Page 2 of 3 FirstFirst 123 LastLast
Results 16 to 30 of 42

Thread: Any Phoenix area creekers willing help me with an air particulate study

  1. #16
    Mr Pentz,

    Could you post results of your 'Doc Friends' studies? Maybe you could supply his name so we can read his research on the web, if that would be more convenient.

    Thanks,
    Ron

  2. #17
    Ron,

    My doctor does allergy testing and finds enough home woodworkers and often their family members become sensitized that that is one of the areas he consistently checks with new patients. He is not the one who did the air quality studies I cite. Those are done by the State of California, Cal-OSHA inspection team that does mandatory inspections for OSHA. Unfortunately, thier data does not directly appy to hobbyists, but instead to small to large commercial woodworking facilities. Since small commercial shops use identical tools and dust collection, I suspect there is a very close relationship to our hobbyist shops in all ways except the amounts of woodworking we do.

    How much woodworking will vary so widely, I was trying to work with Don and others to try and measure some common baseline data, then do a fairly consistent amount of woodworking and see its effect, plus how long the resulting dust will stay airborne. The Cal-OSHA senior inspector who tested my shop said the smaller the shop, generally the worse the build up of "fugitive dust" and higher the chance of poor air quality. I supsect there will be quite a bit more variation today than in 1999 when my shop was tested.
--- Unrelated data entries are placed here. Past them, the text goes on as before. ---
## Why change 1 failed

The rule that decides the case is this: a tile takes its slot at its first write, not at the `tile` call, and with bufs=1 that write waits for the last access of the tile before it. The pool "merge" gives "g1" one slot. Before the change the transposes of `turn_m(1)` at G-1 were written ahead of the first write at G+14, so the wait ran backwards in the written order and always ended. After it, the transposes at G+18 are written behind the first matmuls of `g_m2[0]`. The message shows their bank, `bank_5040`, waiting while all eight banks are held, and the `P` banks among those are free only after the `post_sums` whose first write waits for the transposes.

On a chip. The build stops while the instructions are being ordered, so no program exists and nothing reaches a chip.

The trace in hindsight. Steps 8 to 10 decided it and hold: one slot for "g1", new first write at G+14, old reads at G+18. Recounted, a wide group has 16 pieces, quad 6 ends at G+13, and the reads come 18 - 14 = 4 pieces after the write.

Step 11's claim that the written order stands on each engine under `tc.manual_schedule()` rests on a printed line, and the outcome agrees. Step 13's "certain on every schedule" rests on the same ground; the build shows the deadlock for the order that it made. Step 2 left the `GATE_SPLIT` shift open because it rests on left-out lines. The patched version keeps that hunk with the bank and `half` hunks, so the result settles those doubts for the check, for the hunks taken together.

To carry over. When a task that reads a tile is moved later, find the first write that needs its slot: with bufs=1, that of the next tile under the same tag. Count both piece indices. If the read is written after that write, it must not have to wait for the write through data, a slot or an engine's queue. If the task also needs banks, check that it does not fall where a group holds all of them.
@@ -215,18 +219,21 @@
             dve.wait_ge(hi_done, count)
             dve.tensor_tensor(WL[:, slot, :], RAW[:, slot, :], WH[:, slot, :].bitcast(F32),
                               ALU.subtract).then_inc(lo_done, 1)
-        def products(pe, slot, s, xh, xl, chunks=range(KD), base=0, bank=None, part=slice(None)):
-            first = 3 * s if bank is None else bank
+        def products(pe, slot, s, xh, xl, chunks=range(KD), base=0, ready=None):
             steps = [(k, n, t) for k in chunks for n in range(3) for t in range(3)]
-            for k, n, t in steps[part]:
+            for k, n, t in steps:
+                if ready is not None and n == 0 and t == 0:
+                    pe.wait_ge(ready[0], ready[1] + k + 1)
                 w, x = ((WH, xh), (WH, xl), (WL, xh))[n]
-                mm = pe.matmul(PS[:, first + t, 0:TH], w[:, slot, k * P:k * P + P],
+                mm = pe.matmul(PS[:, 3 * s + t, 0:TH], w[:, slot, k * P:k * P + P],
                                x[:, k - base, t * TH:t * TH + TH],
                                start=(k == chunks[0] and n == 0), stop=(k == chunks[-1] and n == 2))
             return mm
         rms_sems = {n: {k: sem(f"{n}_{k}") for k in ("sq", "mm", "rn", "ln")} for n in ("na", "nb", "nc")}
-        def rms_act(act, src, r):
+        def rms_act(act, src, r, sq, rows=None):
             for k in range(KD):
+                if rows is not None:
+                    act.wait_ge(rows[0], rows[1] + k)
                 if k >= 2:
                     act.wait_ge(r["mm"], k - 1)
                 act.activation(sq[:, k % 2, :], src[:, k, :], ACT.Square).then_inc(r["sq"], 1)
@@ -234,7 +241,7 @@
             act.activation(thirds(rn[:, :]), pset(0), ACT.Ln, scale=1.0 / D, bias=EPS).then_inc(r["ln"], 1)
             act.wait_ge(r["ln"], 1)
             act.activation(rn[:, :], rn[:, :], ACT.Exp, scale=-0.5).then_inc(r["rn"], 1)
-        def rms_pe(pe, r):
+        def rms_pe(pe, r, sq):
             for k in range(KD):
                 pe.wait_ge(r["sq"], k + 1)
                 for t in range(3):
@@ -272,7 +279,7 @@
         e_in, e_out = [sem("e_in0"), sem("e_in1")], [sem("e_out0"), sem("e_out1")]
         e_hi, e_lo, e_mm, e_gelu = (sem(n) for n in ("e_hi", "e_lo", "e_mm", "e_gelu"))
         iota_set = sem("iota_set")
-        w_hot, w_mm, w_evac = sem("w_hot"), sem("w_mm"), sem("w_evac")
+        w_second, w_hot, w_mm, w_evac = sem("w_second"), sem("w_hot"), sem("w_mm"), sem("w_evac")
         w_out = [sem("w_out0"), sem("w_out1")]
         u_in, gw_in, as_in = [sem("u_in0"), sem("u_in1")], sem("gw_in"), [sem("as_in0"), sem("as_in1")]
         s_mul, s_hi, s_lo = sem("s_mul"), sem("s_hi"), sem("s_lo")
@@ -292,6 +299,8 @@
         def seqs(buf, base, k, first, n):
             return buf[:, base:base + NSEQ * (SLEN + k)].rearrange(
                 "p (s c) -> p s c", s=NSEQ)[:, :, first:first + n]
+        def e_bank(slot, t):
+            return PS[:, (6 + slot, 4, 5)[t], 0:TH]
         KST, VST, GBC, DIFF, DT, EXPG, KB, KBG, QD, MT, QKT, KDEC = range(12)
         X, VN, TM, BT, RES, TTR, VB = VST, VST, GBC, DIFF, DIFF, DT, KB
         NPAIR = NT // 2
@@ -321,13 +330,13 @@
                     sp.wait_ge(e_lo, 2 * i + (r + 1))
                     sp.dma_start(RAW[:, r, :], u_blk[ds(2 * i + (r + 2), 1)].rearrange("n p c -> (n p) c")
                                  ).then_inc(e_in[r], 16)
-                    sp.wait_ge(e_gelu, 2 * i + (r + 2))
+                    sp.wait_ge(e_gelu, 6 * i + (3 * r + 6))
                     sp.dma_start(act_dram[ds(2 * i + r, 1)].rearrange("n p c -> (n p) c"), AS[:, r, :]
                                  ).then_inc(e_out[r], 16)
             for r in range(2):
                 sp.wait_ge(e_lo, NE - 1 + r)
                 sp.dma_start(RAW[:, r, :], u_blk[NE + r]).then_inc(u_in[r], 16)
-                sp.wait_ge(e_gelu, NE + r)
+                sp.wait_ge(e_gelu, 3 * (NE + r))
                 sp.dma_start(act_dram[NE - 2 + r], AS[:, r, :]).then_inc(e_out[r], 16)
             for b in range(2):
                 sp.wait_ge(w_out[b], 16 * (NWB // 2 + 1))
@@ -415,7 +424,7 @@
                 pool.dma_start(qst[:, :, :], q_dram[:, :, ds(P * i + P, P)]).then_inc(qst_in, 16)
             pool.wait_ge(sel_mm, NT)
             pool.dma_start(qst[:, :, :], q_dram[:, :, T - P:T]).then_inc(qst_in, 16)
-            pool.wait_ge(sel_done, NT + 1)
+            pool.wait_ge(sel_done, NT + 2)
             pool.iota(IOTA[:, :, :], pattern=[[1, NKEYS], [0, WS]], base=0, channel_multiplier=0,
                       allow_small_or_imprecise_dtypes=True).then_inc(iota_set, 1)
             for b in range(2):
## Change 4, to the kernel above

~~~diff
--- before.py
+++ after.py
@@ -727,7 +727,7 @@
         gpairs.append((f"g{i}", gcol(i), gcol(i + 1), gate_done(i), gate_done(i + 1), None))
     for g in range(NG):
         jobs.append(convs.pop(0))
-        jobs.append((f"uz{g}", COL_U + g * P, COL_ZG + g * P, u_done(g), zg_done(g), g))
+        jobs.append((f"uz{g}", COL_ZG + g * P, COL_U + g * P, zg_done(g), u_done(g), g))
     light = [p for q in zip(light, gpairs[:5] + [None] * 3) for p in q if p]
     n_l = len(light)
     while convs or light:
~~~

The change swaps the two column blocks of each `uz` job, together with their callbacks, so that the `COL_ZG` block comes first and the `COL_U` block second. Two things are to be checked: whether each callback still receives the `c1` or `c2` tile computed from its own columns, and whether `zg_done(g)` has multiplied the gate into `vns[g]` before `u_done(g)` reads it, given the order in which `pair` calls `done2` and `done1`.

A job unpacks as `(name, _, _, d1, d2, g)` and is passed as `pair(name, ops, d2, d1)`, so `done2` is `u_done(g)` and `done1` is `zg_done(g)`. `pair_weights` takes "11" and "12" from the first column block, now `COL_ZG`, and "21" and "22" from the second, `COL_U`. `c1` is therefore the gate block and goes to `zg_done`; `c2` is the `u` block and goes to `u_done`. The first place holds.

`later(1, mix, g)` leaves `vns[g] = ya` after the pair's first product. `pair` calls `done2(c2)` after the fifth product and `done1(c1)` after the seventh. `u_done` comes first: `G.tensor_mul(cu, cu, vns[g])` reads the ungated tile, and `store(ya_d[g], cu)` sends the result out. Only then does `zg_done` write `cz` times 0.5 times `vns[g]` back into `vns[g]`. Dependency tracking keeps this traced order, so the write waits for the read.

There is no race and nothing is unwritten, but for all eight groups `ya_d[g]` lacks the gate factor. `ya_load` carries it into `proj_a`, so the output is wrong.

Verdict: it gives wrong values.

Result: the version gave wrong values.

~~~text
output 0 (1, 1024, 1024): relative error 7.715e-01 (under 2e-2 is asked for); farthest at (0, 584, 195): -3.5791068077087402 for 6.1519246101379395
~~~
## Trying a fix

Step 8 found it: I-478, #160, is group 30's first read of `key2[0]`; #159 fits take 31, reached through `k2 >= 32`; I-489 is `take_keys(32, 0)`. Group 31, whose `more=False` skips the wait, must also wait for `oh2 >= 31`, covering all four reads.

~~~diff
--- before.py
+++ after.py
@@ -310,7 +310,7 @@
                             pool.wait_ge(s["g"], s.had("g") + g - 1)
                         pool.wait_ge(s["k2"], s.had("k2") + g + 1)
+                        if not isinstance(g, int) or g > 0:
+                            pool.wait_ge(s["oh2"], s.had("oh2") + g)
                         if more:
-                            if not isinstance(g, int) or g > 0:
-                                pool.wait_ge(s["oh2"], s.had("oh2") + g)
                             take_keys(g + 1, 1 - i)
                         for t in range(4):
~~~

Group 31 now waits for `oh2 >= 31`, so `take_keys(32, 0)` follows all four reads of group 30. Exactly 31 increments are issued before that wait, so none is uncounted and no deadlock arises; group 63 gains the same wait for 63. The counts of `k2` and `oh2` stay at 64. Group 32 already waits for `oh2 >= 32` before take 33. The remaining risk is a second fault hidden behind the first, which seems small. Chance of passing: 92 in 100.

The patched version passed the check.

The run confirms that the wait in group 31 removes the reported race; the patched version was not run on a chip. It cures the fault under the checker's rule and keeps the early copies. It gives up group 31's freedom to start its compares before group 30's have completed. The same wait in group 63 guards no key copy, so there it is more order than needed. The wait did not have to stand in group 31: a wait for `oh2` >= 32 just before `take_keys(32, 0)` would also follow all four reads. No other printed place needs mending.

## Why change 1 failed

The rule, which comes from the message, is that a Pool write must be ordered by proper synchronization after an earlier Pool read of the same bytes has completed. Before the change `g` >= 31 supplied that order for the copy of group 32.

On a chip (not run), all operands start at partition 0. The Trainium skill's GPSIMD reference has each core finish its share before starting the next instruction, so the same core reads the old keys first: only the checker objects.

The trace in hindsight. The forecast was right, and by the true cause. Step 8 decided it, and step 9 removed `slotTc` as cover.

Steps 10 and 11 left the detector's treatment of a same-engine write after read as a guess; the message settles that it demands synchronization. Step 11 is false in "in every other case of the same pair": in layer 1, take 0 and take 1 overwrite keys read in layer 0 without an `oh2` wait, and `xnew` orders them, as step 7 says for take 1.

    Still, the whole point of this testing is to try and set some baselines so we can see what is going on in our shops and measure the real dust levels. Once we have those risks the insurance data is available that will match dust levels to numbers who get ill. Typically at OSHA levels all eventually develop some dust related problems with about one in fourteen getting seriously ill. At normal pre OSHA chip collection levels typical of small shops all get ill sooner with about one in eight developing such serious problems they are forced into an early retirement. These high problem rates are why most firms voluntarily step up to ACGIH air quality and why the European community addopted even more strict airborne dust limits. If what my inspector said and the test results from my shop are any indication, most hobbyists have a fairly large problem with invisible residual dust, with our tools spewing dust all over, our dust collection not moving enough air to collect the dust, and filters that often pass the worst dust right through. If you are one of those who like me worked with a lot of the more reactive woods, then that residual dust can be a serious problem. In my case I was careful to wear a good 3M dual cartridge mask when making the fine dust, but did not realize that the same stuff built in my shop and got stirred back airborne to continue to expose me and contaminate my home.

    bill

  3. #18
    I don't see that you have answered Ron's question.
    Your doc does allergy testing. Does He have his research on the web for viewing?

  4. #19
    Quote Originally Posted by Don Baer
    Bill,
    I got your E mail and agree that we should come up with some sort of standards for testing so that any data we come up with will be relevant. The 531 is small enough that it can be worn by the person doing the testing and I would suggest that when you measure you do it in the breathing zone, that is around you chest area. I would also think that measuring TSP and PM 2.5 would be the data we are looking for or do you think PM 10 and PM 2.5 would be more relavant to health issues.
    Quote Originally Posted by Jim A. Smith
    I don't see that you have answered Ron's question.
    Your doc does allergy testing. Does He have his research on the web for viewing?
    Jim,

    Sorry, although my doctor does do quite a bit of research and is fairly well published including many thousands of references on the Internet, but he does not have anything published on wood dust sensitivity. Cal-OSHA may have studies published on test results, but I don’t know how those are broken out. I have a call in to them to see what is available, and will share if they come up with anything interesting.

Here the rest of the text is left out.